Le contexte, parfois, fait tout la différence. Voilà maintenant plus d'un mois que je me trimballais dans ce beau pays qu'est le Maroc. Après avoir eu trop chaud dans une quarantaine d'heures de transport, dormi 30 nuits à l'hôtel et donc mangé environ 90 repas au restaurant, entendu 150 fois l'appel à la prière, refusé au moins 100 fois l'aide d'un faux guide, visité les médinas de Fes, Moulay Idriss, Marrakech, Agadir, Essaouira, El-Jadida, Rabat, Tétouan et Chefchaouen, passé trois nuits dans le désert et bu du thé à la menthe trop sucré au moins deux fois par jour... il vient un moment où n'importe quel voyageur en a un peu marre de jouer au touriste. C'est à moment-là que je décide d'aller là où le Lonely Planet ne dit mot et que je fais une petite marche d'à peine plus de six kiomètres en montagne, sous la pluie, de Chefchaouen vers Kalaâ. A mon arrivée à Kalaâ, le hasard aura voulu que la première personne que je crois me lance, avec son accent français : "bonjour ça va? Tu cherches l'auberge de Mohamed? Je loge là-bas, suis-moi je te montre c'est où". L'auberge en question est plus un gîte de fortune depuis que son propriétaire, par insousciance, a dépensé tout les revenus en un été puis, une fois la saison haute terminée, a dû vendre le mobilier pour payer ses comptes... L'auberge donc, ouvre sur une petite pièce commune avec, pour la détente des voyageurs, une table de salon rectangulaire et trois caisses de lait renversées sur lesquelles on met un coussin pour un confort accru. Le dortoir, quant à lui, est une grande pièce rectangulaire avec un tapis, une petite table et suffisament de couverture pour rester au chaud. La cuisine est tout aussi rudimentaire et il faut se laver à la mitaine, comme on dit, une fois que l'on a fait bouillir de l'eau chaude.

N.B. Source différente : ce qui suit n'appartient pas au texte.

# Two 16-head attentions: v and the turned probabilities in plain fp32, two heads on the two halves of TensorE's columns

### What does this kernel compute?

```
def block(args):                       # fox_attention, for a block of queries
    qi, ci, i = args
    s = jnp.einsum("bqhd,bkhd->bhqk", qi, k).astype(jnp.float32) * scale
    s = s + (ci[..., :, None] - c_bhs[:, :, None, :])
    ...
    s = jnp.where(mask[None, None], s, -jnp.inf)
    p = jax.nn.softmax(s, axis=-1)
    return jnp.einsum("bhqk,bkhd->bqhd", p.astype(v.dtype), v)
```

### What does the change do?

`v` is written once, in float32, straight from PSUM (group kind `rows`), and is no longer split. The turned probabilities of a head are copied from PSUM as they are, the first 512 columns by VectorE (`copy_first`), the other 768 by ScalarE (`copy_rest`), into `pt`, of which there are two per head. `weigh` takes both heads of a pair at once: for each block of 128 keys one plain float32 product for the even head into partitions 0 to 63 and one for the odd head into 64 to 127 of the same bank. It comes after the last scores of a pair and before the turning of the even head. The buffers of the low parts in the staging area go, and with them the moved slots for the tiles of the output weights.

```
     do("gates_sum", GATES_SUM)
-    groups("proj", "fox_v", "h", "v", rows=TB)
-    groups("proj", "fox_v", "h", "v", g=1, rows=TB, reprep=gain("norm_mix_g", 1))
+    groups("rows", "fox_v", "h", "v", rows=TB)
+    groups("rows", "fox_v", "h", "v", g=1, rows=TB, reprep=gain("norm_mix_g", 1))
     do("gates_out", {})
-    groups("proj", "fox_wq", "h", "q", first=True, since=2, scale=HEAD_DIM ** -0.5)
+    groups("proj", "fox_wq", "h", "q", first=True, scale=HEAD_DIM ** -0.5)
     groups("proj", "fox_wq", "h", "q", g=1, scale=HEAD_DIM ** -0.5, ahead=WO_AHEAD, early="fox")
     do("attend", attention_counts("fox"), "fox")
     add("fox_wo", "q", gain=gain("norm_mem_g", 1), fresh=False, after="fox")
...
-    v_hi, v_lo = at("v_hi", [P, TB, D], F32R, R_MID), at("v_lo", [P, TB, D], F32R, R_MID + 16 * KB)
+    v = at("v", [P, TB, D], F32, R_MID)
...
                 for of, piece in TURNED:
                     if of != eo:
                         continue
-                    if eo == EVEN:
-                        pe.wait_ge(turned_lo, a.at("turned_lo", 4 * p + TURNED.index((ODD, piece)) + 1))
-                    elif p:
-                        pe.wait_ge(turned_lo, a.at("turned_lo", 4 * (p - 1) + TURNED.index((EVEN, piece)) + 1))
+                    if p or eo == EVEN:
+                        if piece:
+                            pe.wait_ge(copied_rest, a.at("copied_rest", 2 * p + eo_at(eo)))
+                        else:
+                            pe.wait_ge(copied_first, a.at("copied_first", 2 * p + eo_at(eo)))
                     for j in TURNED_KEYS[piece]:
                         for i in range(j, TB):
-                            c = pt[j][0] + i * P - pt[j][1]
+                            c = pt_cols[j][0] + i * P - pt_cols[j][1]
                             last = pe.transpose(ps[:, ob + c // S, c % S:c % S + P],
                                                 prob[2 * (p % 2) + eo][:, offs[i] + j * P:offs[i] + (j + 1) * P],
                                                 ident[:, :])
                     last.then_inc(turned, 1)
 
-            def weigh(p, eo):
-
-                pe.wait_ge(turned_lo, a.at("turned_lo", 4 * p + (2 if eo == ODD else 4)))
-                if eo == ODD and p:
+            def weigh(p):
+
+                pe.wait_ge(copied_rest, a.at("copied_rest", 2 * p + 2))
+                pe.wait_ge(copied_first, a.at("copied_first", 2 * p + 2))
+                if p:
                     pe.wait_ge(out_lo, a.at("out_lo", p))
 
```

Tout cela est, encore une fois, une question de contexte d'abord et avant tout. En effet, aussitôt arrivé à l'auberge, le Français - Jérôme - m'invite à m'asseoir, prépare du thé à la menthe et m'explique : "c'est la quatrième fois que je viens ici. La première fois j'y ai passé six mois... J'en avais marre des touristes et du bruit des villes. Ici c'est tranquille et il n'y a rien à faire, j'en ai donc profité pour faire le vide." A cela il ajoute : "j'étais sur le point de faire un tagine de poisson, tu restes pour le dîner au moins?"
Jérôme et moi-même avons donc été les deux seuls touristes de Kalâa toute la semaine durant. Jérôme, qui a à peu prés mon âge, est bien connu et apprécié par les hommes du village. Aussi, ces derniers ne manquent jamais l'occasion de nous saluer, de faire des blagues et de s'asseoir pour nous faire la jasette, boire un café ou jouer aux cartes. De plus, deux fois par semaine il faut se rendre au marché (souk) de Chefchaouen et y faire des provisions en vue de nos repas à venir. (Vous ne pouvez pas vous imaginez le plaisir que j'ai eu à tout acheter dans ces étales de produits frais et exotiques.) Faire nos propres tagines le soir est donc rapidement devenu une occasion d'inviter certains villageois à venir partager ensemble un repas. A ce titre, par ailleurs, j'ai cuisiné un délicieux tagine de kefta, tomates et oeufs qui m'a valu d'être qualifié de vrai "djebli" par Ahmed et Mohamed, c'est-à-dire "d'habitant de la montagne". En bref, je me suis payé un authentique séjour au sein d'un village accueillant, chaleureux et aux habitants authentiques. L'absence de matelas dans l'auberge n'en était, en fin du compte, que le prix modique à payer.
Bientôt dans mon blogue, je vous parle de tout et de rien en faisant une liste des coutumes et traditions qui m'ont le plus marqué de mon séjour au Maroc. Ensuite... ensuite je pars pour l'Egypte!
dimanche 30 mai 2010
vendredi 21 mai 2010
De la condition féminine marocaine
Ce n'est pas un grand secret même si vous l'ignorez peut-être; je suis féministe. Je crois même l'être depuis pas mal longtemps, depuis un jour ou l'autre au Cégep alors que l'on se demande quelles sont nos convictions profondes. Je suis donc convaincu que les discriminations de toutes sortes, le féminisme n'ayant aucune raison de se cantonner dans la poursuite de l'égalité homme-femme, nuisent à un monde meilleur. A ce titre, mes yeux de voyageur dans un monde musulman ne peuvent que se désoler de ce qui m'apparaît comme une profonde sous-valorisation de la Femme en regard de l'Homme.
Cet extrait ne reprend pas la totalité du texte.